Lors du dernier article, je vous avez laissé sur la ligne de départ, voici la suite :
alors nous y voila, il est 8h30, le départ est lancé pour les athlètes élites ,nous partirons 2’30 min après.
c’est notre tour, je décide de partir tranquillement , à mon rythme et laisser partir les fous fous devant. je suis à mon rythme, je ressent dans les quadriceps, la fatigue musculaire de la marche de la veille, mais ça pourrait être pire…
les kilomêtres défilent dans la ville, à travers les grands boulevards, je reste à mon rythme de croisière. je n’ai ni montre, ni cardio, aucun point de repaire si ce n’est mes sensations . de toute façon, il serait utopique de penser pouvoir suivre un rythme pédéfini, vu ma condition. je sais pertinement que mes aventures de la veille et mon dernier repas vont me couter cher et se rappeleront à moi tot ou tard, je ne fait pas d’illusion. j’ai d’ailleur pris avec moi un billet de 5 euros pour rentrer en métro en cas d’abandon. je ne veux surtout pas me blesser alors que la saison n’a même pas commencer.
km7, j’entends Seb m’encourager, ça fait du bien, ça booste. à ce moment, les sensations ne sont pas aussi terribles que je l’avait envisagé. la fatigue est bien présente mais je peux courir à un bon rythme.
les kilomêtres passent, je pense à bien boire, bien me ravitailler. je ne suis pas aérien, mais j’ai le sentiment d’être très régulier. je n’ai aucuns moyens de savoir ou j’en suis. je suis à l’écoute de mon corps et me fie à mes sensations.
le marathon me fait traverser la ville de part en part et je découvre tous les haut lieu de barcelone. il faut reconnaitre que le tracé est idéal pour découvrir la ville.
tous les 5 kms, je retrouve Seb qui lui aussi fait son marathon métro course marche pour me retrouver à différent passage. nous échangeons à chaque fois et lui fait part de mes sensations et du fait que je pense pouvoir le finir.
je passe le premier semi en 1h28’44, je fait ma route tranquillement, régulièrement.

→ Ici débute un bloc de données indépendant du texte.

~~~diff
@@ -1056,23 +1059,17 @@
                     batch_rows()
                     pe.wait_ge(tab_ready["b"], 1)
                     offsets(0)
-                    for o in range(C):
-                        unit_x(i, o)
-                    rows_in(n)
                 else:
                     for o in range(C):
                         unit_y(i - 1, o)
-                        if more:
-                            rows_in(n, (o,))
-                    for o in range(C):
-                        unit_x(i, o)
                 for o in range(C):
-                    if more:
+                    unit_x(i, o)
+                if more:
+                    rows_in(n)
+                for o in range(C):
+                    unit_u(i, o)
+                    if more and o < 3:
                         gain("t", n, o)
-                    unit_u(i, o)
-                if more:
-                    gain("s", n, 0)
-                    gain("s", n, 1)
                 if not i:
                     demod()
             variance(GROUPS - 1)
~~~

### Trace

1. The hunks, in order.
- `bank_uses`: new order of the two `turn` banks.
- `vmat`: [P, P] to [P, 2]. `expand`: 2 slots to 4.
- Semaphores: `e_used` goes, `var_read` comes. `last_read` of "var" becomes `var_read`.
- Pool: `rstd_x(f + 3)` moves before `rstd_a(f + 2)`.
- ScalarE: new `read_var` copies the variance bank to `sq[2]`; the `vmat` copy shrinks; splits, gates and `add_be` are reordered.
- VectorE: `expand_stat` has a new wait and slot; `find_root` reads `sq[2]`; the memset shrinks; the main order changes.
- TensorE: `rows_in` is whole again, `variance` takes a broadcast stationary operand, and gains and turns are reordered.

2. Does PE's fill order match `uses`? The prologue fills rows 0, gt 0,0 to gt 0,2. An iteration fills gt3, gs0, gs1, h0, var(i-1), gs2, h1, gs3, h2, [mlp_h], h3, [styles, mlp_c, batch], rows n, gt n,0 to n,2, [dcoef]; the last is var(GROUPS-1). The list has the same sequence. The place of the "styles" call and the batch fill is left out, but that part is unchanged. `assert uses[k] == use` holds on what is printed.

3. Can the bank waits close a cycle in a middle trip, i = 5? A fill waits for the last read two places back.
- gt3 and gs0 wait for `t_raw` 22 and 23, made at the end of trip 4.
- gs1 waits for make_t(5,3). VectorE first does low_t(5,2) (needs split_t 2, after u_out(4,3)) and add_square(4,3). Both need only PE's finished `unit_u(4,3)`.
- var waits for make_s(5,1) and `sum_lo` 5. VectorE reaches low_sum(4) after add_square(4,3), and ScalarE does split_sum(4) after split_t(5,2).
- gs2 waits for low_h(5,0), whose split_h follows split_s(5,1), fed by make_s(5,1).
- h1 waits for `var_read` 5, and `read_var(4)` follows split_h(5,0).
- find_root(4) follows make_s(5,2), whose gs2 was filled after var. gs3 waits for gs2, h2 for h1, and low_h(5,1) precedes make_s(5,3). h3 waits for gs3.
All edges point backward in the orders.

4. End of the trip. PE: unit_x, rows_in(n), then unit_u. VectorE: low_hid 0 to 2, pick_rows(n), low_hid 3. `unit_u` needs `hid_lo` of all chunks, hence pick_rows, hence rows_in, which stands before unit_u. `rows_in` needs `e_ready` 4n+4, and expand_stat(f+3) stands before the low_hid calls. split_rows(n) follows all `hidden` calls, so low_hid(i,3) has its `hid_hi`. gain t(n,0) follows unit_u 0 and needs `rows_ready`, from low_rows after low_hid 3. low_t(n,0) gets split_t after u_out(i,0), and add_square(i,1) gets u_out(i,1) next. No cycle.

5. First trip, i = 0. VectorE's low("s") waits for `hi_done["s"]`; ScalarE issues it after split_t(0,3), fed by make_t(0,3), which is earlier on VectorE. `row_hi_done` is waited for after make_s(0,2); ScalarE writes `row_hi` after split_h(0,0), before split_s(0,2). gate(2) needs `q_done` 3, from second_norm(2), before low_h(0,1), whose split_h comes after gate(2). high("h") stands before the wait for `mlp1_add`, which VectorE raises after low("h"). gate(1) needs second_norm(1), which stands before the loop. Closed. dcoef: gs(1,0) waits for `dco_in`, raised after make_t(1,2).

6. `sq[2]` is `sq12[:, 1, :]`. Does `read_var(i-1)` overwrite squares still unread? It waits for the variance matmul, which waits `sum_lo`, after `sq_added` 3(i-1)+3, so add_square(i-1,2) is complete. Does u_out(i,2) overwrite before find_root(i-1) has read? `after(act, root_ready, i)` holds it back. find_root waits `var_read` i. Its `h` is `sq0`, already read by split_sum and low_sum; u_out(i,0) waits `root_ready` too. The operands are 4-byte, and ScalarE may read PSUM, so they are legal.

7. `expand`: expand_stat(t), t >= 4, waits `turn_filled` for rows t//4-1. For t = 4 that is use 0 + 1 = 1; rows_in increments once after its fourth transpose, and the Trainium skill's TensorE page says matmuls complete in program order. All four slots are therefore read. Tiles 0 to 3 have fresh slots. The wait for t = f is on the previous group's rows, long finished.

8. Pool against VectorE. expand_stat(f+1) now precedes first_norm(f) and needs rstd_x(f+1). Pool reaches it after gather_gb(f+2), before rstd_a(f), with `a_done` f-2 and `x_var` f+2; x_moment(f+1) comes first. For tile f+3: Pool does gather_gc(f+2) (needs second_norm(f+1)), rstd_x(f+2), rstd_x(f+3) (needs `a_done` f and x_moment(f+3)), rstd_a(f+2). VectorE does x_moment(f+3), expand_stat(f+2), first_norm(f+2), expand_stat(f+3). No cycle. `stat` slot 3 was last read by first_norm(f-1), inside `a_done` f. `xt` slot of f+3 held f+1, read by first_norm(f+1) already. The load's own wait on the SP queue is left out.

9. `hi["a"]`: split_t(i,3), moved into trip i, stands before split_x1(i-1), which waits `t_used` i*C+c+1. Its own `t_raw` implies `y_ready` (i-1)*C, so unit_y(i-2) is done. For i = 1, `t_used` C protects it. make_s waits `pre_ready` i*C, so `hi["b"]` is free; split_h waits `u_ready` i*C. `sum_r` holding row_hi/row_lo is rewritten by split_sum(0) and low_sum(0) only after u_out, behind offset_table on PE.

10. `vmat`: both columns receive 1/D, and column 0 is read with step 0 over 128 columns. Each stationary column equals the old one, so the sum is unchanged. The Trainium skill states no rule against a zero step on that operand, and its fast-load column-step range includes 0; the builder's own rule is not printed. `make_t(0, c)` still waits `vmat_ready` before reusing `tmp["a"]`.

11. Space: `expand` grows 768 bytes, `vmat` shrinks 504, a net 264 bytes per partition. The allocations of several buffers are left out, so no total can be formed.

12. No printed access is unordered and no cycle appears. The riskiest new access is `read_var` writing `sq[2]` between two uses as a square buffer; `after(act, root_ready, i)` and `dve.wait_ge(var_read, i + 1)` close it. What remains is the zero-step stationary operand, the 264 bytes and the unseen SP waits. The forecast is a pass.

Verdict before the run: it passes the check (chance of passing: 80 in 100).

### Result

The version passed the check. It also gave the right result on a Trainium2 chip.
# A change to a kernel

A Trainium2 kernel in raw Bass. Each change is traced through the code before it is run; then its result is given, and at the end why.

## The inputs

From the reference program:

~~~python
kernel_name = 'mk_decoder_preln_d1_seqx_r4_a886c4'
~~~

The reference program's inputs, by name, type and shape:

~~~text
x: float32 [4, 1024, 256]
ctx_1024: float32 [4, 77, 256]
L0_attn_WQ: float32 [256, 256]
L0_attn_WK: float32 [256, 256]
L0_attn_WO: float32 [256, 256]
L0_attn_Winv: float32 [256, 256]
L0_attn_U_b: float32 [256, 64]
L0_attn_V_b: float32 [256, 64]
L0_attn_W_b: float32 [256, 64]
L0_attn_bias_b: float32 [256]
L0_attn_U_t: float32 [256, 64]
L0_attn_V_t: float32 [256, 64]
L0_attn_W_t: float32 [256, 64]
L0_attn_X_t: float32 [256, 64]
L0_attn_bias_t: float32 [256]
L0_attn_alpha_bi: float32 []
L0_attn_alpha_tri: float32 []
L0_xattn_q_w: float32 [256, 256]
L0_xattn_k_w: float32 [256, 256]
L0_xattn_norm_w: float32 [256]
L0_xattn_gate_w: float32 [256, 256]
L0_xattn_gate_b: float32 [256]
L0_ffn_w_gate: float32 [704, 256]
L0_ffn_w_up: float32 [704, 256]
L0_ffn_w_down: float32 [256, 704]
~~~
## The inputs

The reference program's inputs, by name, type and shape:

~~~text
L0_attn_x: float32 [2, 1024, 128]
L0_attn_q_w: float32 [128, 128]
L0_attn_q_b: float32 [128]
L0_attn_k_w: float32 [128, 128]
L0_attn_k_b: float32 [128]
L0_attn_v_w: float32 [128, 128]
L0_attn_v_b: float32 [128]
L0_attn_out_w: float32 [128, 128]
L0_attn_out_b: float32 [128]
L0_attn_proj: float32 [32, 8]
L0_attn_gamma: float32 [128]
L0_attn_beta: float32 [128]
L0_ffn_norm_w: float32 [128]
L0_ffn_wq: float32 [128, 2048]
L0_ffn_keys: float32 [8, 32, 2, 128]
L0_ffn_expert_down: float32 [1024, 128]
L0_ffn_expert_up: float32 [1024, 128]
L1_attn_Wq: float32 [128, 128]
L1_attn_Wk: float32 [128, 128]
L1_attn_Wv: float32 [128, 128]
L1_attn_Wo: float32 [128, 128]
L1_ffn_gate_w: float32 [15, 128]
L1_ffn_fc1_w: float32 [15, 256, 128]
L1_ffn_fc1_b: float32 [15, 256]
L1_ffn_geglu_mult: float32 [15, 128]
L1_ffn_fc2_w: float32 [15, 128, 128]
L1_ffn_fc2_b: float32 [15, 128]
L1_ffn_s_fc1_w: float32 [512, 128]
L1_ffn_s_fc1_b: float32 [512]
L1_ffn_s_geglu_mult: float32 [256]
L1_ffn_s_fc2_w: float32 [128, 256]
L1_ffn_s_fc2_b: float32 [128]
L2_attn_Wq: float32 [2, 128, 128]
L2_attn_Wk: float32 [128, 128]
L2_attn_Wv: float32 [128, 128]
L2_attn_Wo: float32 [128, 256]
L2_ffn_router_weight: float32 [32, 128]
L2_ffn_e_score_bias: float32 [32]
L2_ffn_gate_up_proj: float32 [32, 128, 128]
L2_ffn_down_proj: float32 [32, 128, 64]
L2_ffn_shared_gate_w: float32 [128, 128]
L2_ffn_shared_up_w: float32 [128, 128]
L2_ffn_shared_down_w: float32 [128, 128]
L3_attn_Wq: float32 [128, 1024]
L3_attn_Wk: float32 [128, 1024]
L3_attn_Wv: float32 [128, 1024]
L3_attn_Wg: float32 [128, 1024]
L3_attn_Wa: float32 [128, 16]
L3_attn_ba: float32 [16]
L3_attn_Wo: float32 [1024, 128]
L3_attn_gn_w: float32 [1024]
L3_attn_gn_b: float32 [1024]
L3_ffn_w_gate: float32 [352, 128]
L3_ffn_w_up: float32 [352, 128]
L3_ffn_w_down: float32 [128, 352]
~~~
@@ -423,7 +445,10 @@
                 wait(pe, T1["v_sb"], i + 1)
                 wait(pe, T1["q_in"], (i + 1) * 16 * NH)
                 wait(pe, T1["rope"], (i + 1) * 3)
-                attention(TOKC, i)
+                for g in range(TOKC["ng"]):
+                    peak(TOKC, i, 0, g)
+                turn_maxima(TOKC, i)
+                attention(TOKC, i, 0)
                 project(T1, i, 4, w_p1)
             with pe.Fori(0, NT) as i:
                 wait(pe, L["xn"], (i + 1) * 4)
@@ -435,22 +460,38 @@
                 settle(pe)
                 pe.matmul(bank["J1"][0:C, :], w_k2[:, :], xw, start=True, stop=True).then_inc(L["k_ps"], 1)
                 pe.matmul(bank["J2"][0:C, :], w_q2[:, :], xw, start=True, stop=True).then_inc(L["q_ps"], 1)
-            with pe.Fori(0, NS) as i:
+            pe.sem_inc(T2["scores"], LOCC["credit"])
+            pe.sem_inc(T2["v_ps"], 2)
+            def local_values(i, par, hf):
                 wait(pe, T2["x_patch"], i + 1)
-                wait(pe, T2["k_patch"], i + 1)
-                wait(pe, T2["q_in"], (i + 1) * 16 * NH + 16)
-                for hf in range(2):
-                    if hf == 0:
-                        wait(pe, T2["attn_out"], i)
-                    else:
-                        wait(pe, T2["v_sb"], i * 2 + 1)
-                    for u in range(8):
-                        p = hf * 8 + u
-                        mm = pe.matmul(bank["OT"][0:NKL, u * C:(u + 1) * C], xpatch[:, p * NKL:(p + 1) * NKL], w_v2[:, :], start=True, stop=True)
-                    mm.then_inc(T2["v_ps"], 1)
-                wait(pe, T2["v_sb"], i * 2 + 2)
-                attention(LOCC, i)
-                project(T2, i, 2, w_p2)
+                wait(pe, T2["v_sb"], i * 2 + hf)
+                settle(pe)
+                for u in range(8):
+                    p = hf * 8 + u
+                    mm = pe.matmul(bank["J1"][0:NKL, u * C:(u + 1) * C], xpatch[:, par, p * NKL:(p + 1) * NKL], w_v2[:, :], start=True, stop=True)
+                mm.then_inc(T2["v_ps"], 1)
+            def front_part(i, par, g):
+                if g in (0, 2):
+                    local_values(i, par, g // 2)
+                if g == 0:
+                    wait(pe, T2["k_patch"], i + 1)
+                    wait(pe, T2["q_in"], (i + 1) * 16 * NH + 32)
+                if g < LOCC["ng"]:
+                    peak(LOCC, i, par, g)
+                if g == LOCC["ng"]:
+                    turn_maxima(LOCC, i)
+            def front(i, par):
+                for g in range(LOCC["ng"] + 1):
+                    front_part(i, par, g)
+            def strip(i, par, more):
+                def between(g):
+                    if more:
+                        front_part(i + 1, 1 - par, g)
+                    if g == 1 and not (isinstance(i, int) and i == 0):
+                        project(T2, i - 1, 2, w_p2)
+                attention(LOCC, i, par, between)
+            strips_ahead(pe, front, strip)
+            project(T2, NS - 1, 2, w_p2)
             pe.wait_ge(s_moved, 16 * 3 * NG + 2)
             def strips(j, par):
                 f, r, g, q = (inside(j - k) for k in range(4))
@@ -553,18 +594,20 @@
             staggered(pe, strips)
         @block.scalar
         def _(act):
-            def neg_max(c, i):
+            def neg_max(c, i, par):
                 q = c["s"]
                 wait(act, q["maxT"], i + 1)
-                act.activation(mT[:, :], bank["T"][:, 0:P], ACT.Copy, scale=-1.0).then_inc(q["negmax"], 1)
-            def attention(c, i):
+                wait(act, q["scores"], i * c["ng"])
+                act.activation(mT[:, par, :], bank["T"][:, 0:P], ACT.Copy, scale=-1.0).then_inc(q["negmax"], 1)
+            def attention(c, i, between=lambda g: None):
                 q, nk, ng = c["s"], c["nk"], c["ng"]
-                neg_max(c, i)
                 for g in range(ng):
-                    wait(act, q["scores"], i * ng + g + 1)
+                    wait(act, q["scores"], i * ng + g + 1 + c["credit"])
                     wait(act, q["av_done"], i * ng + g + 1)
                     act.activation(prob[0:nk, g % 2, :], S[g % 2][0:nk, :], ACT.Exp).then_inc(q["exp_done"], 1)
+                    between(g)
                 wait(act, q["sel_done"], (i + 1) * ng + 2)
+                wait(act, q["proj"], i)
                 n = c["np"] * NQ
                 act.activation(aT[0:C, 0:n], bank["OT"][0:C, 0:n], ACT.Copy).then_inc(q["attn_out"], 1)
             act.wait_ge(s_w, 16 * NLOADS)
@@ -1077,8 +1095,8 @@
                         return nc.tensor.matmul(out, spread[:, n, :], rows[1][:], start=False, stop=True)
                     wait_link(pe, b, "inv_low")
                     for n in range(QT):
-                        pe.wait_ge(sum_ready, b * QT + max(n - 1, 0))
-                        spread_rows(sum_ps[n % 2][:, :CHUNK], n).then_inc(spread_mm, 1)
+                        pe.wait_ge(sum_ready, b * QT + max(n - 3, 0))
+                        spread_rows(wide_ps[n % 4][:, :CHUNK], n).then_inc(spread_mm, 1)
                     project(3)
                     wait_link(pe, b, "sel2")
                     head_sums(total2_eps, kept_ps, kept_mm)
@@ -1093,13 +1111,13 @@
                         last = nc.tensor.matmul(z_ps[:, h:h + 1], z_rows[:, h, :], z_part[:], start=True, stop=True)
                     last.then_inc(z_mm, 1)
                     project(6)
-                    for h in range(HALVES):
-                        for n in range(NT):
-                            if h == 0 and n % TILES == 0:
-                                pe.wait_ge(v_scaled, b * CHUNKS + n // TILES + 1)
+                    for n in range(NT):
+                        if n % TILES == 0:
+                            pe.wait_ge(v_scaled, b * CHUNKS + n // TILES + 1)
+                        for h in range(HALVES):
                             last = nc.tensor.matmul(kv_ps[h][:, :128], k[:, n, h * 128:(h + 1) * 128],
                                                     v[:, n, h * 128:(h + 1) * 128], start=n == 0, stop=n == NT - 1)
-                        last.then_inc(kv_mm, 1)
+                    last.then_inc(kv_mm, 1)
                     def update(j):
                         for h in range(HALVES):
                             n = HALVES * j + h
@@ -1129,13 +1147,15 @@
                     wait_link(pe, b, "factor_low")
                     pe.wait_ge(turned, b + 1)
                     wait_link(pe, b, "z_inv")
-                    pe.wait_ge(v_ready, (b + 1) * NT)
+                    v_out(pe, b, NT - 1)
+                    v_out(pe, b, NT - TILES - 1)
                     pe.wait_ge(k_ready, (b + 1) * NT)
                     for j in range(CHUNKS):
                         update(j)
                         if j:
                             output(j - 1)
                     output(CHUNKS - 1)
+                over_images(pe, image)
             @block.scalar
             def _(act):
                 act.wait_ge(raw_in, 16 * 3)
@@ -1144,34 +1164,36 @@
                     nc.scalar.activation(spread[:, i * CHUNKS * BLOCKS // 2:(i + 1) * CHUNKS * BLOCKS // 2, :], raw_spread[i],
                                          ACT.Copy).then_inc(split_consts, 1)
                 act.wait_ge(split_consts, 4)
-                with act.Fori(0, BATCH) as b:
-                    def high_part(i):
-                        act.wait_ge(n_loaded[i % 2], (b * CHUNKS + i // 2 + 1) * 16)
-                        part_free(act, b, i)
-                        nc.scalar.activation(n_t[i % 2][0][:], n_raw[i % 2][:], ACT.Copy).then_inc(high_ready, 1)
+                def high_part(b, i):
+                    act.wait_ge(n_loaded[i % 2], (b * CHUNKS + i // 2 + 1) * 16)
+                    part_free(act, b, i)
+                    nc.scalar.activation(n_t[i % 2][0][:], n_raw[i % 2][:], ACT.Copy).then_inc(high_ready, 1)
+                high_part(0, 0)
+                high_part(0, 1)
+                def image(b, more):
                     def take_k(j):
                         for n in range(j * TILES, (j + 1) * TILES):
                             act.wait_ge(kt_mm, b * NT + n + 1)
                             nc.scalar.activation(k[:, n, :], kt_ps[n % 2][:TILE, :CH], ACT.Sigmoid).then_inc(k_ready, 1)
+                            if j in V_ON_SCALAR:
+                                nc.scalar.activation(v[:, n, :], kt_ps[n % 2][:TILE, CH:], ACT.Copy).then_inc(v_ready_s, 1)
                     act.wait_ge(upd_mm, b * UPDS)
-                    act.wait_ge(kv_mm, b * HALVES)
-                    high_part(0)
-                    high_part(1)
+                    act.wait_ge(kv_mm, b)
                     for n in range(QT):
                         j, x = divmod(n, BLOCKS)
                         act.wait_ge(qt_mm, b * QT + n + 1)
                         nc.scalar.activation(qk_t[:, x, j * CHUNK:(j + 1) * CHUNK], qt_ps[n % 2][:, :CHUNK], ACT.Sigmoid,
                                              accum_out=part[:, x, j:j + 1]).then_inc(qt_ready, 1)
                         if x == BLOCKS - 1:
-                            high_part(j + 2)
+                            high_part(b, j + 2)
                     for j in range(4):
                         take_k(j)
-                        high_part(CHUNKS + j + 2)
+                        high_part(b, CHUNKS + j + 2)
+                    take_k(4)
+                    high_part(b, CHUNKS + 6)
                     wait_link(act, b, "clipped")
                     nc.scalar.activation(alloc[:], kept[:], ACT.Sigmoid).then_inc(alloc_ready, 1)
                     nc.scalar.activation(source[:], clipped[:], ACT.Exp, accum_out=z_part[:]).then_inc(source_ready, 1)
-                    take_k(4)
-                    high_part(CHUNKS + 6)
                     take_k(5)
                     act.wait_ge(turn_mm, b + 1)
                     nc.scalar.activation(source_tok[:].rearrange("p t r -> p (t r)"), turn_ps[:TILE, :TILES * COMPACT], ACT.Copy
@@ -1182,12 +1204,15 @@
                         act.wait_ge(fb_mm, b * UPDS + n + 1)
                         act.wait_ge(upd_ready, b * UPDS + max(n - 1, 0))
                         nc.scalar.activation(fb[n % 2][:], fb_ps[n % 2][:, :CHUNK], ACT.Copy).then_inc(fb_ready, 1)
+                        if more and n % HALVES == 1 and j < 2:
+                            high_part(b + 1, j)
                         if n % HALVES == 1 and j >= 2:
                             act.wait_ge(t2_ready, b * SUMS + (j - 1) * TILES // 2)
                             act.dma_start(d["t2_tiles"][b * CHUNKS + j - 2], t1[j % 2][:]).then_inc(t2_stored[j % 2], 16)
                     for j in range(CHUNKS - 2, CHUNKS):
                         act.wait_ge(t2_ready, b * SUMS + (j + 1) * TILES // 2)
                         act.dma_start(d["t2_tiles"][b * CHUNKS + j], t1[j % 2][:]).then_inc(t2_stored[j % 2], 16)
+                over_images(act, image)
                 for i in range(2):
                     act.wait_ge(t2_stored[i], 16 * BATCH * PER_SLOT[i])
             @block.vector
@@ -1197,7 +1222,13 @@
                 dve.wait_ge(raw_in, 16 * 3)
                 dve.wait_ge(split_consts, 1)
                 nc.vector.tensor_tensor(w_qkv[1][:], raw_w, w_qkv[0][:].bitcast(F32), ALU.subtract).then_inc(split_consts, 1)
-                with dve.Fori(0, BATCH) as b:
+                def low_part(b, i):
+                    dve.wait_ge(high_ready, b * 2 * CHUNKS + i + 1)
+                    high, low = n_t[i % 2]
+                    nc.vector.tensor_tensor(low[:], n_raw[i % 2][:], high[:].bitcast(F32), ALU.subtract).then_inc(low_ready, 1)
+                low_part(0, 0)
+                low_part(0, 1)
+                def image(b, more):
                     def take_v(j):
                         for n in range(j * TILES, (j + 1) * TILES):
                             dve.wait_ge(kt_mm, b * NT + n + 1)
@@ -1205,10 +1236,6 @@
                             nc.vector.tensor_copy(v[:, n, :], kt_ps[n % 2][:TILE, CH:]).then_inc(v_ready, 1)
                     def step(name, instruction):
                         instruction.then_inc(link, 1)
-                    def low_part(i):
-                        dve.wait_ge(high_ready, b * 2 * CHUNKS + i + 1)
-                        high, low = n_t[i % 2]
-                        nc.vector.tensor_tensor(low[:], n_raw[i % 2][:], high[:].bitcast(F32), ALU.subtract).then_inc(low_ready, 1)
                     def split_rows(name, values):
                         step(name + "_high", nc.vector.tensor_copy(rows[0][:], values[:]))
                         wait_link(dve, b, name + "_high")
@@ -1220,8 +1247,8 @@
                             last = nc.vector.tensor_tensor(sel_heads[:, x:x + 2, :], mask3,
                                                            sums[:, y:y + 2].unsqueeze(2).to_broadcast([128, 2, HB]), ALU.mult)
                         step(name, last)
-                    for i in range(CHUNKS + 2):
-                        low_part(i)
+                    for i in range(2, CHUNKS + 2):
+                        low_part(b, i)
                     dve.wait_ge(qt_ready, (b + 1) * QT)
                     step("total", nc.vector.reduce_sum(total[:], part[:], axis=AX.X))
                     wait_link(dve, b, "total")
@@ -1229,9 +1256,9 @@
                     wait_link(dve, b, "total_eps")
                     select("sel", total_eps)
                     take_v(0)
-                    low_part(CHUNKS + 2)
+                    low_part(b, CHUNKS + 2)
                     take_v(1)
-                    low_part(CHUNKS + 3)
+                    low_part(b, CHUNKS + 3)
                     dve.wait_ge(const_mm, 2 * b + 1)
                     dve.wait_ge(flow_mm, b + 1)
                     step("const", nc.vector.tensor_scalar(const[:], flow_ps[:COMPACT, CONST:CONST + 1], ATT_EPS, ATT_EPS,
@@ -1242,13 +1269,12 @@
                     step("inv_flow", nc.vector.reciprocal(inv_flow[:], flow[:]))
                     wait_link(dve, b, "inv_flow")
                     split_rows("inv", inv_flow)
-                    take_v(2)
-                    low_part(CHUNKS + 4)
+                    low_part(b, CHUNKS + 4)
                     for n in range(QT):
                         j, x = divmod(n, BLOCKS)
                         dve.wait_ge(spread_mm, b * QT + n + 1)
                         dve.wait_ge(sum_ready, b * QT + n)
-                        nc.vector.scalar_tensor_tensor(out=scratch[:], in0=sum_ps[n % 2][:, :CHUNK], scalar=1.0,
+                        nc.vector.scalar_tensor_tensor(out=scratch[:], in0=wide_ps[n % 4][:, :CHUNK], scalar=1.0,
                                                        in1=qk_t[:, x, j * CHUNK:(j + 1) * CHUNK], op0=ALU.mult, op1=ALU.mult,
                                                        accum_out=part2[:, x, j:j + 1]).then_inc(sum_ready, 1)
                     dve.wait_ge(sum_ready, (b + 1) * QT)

au km 28 les douleurs musculaires se font terriblement sentir. elles arrivent 7 km plus tôt que d’habitude. je sais que mon programme de la veille et que mon sandwich au saussisson en guise de dernier repas y sont pour quelques chose. je savais que ça allait se faire ressentir sur la distance, mais ça arrive quand même bien tôt. à partir de là, j’ai conscience que ça va devenir difficile. je me dit que se ne sont que des douleurs mais qu’objèctivement, mes muscle, sous cette douleur sont censés fonctionner normalement. je soigne mes ravitos et m’oblige à garder le rythme en me disant que la douleur n’est qu’un état d’esprit, il ne faut pas l’écouter.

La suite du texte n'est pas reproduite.